Tuesday, 14 February 2012


Every single day, we receive at least three or four telephone calls from companies attempting to sell us their services in dealing with the banks for selling us PPI. We never had need of PPI and generally, as soon as the caller identifies themselves, we hang up. As it is a machine making the call, such a display of bad manners has absolutely no effect in persuading the caller to stop calling. I have yet to find a way to stop the calls.

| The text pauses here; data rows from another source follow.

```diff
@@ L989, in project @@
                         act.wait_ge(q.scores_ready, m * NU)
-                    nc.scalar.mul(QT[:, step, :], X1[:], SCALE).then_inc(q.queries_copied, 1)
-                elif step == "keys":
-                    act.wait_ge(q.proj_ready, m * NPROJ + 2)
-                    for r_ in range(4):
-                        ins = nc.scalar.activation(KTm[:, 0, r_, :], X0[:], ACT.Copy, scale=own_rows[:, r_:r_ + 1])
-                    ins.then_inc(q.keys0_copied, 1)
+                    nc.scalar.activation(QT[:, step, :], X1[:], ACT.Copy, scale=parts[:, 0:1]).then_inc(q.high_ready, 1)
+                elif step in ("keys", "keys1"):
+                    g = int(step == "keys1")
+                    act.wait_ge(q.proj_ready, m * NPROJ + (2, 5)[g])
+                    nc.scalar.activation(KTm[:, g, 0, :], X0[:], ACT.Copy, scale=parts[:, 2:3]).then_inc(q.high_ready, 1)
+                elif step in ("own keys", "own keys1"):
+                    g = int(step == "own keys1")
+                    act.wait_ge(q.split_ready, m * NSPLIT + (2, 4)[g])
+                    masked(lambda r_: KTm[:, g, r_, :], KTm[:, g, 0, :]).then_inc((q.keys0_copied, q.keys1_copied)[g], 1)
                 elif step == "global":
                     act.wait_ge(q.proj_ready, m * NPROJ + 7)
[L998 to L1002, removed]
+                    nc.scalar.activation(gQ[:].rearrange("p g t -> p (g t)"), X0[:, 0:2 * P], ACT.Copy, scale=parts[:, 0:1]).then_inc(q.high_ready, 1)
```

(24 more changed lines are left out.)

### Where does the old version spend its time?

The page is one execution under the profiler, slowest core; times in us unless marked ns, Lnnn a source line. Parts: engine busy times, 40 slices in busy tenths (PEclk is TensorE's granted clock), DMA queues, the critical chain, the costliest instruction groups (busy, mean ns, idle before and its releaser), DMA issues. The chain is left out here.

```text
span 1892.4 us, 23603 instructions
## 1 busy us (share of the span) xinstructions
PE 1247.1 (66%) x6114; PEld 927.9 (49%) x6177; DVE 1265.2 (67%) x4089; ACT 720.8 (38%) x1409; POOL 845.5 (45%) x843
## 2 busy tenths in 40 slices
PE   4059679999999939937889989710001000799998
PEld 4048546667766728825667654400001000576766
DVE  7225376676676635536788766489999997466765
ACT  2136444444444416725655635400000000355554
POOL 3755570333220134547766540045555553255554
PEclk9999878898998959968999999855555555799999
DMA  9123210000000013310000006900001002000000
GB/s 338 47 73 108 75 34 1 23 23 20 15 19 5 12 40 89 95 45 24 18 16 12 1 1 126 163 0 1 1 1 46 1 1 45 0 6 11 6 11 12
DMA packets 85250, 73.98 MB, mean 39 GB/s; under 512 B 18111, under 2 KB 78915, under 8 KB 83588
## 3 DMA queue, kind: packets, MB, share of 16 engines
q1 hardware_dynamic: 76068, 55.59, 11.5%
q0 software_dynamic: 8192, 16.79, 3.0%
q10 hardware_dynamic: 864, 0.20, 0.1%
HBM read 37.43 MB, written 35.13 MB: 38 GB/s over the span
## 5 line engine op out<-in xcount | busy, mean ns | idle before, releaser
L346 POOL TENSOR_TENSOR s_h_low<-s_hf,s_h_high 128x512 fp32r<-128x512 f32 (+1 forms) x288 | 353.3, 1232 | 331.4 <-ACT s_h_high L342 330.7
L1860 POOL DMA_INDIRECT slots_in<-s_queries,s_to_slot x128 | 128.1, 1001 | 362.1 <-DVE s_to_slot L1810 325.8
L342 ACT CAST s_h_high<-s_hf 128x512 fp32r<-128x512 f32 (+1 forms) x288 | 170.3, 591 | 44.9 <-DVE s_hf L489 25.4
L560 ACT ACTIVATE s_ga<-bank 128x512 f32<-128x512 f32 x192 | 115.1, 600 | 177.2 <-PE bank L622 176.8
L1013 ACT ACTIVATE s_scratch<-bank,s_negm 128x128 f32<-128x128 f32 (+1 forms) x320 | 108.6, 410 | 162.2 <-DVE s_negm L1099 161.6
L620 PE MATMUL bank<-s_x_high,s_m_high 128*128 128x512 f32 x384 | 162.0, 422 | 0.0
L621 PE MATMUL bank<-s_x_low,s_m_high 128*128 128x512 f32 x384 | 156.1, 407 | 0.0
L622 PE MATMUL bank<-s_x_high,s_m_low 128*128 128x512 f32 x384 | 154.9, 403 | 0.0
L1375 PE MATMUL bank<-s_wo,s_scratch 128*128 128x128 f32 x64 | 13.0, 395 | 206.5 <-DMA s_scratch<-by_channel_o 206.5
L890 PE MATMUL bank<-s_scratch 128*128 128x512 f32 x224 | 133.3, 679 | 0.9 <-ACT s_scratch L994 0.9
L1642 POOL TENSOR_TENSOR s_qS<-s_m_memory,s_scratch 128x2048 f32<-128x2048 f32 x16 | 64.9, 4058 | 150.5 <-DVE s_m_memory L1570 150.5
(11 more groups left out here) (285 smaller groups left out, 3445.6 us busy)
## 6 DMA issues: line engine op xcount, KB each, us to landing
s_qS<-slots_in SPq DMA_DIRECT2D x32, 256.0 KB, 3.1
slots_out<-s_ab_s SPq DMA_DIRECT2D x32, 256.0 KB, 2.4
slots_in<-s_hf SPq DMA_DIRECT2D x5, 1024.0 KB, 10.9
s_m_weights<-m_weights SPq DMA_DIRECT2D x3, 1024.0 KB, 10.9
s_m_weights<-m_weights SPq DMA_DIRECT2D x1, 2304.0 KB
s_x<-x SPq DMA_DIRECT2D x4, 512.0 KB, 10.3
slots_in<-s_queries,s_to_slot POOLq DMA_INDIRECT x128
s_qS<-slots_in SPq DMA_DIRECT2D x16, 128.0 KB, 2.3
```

The sale of PPI was not always wrong, as protecting against unemployment and critical illness makes sense, if the cover is correct and the premiums are proportionate. Of course, this is where the banks took people to the cleaners, frequently without their knowledge. It is now costing the industry dearly but until those responsible for devising the scam and those who sold it, are held personally responsible, the compensation will simply be covered by higher charges imposed on the self same customers who were ripped off in the first place.

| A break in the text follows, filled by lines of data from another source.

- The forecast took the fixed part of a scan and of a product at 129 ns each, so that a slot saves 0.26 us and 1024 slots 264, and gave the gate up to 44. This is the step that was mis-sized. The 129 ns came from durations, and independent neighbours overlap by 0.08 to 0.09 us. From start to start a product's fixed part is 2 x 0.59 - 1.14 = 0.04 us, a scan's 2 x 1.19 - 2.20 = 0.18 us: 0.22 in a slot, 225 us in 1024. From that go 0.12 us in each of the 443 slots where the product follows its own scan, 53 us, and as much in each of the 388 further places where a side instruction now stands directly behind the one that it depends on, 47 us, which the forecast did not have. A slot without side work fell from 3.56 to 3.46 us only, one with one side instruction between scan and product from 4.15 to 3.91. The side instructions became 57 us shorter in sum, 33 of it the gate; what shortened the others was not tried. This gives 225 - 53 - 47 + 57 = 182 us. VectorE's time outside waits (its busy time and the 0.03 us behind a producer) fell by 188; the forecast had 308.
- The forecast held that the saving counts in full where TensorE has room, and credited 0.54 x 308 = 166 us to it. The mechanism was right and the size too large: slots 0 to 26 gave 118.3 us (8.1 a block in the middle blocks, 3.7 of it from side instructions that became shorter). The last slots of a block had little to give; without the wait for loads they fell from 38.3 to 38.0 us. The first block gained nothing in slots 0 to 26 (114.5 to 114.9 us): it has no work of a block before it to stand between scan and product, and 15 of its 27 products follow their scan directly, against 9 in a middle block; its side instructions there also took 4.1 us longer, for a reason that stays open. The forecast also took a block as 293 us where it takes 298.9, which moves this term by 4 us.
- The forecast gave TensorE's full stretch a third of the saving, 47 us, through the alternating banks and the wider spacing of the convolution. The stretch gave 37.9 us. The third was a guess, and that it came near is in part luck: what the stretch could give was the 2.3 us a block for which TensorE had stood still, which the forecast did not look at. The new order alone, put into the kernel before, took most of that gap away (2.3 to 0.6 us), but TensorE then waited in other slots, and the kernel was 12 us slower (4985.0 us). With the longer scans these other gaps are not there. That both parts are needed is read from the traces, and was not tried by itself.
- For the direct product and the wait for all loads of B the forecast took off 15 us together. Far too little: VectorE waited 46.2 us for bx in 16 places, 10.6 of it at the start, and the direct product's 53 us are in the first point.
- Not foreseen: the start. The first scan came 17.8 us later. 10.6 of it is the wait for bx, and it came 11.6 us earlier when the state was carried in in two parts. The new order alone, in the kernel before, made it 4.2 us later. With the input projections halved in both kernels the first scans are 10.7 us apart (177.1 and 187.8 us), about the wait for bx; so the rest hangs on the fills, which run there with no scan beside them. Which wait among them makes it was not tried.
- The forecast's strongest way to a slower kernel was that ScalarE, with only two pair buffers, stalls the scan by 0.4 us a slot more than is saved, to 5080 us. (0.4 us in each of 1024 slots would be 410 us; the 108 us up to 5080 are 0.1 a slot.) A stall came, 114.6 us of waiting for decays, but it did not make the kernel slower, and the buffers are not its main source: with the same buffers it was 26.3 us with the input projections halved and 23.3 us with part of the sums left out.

As an IFA I have dealt with several clients who have been sold PPI by their banks, tacked on to loans to cover anything from cars to holidays. The difference in premiums, between plans sold by the banks and those which could be attained through the internet or from an IFA, were sometimes enormous and not readily explained. A young couple approached me, having just arranged a car loan for £5,000 with their bank. As their income was limited, they agreed to take the loan over five years, in order to keep the monthly payments as low as possible. Their reason for coming to see me was because they had been told, not advised or persuaded, but told, they needed to take PPI before they would be granted the loan. That was illegal.

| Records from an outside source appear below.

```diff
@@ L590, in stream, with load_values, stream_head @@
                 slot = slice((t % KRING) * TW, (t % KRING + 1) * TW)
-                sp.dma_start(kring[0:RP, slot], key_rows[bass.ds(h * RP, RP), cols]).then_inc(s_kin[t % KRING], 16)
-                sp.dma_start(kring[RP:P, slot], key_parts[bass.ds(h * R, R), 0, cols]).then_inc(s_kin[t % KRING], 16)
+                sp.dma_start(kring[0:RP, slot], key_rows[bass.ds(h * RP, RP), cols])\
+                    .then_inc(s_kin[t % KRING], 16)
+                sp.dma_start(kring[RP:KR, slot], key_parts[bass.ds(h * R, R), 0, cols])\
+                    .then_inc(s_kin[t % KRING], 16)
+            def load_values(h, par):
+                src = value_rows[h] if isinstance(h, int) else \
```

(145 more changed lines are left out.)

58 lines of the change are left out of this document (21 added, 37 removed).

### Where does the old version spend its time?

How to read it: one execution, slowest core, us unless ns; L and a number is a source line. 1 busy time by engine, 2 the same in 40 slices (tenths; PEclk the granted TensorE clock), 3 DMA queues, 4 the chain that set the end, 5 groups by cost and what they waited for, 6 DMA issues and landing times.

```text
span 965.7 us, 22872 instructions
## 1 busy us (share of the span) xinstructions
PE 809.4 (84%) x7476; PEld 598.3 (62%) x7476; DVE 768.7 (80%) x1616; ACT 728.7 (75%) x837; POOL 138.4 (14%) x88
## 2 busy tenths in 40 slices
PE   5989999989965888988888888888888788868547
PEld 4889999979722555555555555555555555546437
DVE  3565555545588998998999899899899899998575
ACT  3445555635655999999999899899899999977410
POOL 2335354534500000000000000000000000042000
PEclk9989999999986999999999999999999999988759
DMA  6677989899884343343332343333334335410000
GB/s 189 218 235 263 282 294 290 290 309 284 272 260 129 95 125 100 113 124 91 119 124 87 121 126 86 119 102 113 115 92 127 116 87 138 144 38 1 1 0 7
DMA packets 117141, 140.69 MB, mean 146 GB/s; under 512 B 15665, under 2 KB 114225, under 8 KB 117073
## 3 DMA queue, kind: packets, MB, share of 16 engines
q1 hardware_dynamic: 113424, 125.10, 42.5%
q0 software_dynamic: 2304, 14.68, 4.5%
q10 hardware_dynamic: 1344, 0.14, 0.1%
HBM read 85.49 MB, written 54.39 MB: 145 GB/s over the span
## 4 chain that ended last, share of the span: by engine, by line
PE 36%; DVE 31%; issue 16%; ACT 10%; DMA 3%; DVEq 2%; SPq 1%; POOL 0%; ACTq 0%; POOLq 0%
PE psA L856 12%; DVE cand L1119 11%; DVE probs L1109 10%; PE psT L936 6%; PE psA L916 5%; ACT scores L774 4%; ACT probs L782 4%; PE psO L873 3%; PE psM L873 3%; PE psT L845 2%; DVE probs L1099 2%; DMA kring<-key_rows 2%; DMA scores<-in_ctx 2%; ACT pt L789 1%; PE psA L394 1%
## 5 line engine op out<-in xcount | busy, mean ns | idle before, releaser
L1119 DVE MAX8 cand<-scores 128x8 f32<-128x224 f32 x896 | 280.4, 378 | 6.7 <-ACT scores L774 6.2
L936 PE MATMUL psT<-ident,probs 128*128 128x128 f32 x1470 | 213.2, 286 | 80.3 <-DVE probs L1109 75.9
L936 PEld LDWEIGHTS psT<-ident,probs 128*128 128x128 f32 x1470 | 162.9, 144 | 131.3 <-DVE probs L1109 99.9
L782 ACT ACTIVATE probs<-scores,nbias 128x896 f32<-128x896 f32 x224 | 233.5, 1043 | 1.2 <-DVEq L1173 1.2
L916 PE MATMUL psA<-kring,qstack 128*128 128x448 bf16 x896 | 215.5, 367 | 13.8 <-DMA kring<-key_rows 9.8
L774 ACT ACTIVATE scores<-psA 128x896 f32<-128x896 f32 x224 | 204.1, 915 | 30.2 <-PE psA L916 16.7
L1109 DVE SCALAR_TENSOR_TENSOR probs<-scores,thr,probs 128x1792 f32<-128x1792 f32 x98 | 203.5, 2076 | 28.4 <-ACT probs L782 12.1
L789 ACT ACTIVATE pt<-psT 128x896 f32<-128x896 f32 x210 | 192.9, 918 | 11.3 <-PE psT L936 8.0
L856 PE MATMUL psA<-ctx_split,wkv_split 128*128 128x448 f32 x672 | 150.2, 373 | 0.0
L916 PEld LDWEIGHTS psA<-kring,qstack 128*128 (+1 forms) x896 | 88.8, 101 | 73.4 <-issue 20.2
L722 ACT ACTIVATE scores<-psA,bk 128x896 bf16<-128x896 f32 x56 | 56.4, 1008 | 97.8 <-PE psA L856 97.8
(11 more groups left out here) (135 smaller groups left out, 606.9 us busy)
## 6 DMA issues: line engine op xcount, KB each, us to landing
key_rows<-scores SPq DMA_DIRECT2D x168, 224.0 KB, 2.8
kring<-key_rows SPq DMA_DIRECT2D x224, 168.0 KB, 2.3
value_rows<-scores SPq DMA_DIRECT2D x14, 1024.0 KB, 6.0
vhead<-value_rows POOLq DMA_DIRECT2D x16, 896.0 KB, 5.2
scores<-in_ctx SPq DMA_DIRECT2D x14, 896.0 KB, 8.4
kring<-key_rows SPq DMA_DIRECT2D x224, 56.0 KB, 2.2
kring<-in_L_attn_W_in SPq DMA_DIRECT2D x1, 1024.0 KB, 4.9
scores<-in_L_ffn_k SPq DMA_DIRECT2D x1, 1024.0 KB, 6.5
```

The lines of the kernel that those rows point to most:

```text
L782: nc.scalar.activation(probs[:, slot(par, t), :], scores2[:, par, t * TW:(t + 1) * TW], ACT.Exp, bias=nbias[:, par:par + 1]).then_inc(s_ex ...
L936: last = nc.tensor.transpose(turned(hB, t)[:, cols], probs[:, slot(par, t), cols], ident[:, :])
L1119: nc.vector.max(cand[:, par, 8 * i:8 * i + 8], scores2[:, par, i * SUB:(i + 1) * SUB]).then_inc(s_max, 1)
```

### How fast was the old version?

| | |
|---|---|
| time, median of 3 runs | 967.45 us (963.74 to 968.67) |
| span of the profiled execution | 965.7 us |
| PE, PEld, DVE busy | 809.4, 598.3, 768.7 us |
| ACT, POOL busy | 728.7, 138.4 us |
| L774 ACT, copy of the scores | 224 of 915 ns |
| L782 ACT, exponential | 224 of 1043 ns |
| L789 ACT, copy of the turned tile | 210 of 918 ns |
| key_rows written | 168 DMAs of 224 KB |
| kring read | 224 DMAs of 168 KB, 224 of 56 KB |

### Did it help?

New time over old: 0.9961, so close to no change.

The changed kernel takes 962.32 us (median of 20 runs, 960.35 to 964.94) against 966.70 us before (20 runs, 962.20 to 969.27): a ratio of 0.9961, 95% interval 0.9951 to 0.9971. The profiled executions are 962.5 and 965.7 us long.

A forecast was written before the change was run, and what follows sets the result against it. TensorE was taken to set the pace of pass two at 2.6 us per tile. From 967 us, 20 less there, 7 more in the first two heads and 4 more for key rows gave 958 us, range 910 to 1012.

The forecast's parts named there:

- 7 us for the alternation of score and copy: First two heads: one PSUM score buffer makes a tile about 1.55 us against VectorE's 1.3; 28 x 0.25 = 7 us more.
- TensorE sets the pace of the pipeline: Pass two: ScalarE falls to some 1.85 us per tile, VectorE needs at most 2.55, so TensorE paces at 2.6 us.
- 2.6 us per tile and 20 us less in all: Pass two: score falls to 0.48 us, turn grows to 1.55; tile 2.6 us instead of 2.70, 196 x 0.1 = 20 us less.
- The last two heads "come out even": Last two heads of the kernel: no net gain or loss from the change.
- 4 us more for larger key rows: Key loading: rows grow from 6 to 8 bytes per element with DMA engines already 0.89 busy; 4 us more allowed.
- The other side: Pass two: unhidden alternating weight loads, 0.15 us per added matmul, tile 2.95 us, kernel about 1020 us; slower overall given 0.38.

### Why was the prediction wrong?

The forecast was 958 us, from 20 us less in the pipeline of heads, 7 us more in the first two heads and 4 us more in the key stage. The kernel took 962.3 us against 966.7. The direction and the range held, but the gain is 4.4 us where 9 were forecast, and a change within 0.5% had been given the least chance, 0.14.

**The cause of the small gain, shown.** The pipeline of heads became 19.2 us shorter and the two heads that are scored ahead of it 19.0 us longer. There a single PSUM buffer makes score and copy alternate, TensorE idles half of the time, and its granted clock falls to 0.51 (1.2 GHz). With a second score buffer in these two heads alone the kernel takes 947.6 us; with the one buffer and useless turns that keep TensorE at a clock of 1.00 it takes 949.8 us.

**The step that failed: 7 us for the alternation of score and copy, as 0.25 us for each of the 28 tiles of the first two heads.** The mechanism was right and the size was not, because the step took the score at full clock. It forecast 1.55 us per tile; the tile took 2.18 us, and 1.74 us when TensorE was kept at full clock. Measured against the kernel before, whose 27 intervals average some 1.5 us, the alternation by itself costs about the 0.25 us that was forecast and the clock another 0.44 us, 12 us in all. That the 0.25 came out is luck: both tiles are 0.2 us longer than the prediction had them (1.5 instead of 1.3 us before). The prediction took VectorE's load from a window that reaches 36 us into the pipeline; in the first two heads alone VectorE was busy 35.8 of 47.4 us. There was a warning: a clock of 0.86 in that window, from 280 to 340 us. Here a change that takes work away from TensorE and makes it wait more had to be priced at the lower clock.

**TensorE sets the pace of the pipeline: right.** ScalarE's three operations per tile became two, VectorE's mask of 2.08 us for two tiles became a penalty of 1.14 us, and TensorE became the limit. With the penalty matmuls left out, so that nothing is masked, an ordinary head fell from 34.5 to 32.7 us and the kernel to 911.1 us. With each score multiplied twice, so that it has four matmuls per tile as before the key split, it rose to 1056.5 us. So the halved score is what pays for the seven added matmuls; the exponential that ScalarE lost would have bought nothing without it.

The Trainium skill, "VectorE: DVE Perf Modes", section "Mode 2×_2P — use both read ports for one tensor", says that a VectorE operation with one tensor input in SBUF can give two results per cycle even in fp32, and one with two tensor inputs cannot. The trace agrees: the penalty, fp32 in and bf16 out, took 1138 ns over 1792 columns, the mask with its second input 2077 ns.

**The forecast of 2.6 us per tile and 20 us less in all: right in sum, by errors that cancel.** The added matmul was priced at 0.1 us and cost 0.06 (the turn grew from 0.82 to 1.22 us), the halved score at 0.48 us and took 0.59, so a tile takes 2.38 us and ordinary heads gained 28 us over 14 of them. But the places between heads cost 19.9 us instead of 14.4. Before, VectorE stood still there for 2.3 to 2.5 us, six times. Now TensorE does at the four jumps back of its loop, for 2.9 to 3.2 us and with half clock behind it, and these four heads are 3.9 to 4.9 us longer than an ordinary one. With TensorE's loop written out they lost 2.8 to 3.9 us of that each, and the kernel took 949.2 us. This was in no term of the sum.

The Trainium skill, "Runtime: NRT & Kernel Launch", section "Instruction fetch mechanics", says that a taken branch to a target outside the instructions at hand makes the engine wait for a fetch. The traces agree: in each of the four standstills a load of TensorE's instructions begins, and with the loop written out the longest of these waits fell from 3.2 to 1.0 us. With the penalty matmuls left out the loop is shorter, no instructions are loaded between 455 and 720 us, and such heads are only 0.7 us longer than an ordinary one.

The monthly premium for the PPI to cover the loan of £5,000 came to £57 per month and at first, I thought the young couple must be mistaken until they produced their agreement. I tried several different companies and internet sites but could not come up with a premium that even approached that being asked by the bank. To try to understand how they calculated the premium, I called the bank for an explanation. The fact I was acting on behalf of one of their customers did not impress them in the slightest and I was told, politely, to go take a hike. However, after some persuasion, I was eventually given a breakdown of the method by which they calculated a premium which far outstripped any other premium I had been able to find. Their ingenuity can only be marvelled at and goes some way to explain how their executives manage to "earn" bonuses while making such enormous losses.

There is no question of the banks searching the internet to find the cheapest premium, they applied their own, which inevitably, were several pounds a month more expensive than those from other insurance companies. The total cost over five years or 60 months was then calculated and that sum was advanced as another personal loan. The interest on that loan was 8%, which was then calculated over the full 60 months and added to the cost of the five years of premiums for the insurance. The total was then divided into monthly premiums. The same cover for which the bank demanded £57 per month, was available on the internet for £8.97.

There is a great deal of angst about the strength of public feeling against the banks, commentators arguing there is a danger the UK could end by driving the best bankers out of the country. When examples of that kind of ripping off of their customers, the endless complaints about ludicrous bank charges being racked up for being pennies over drawn and the banks' failure to lend, despite the Bank of England having pumped £325 billion into the economy, most of which has gone to build up the balance sheets of the banks, we really should be asking if we would actually miss them.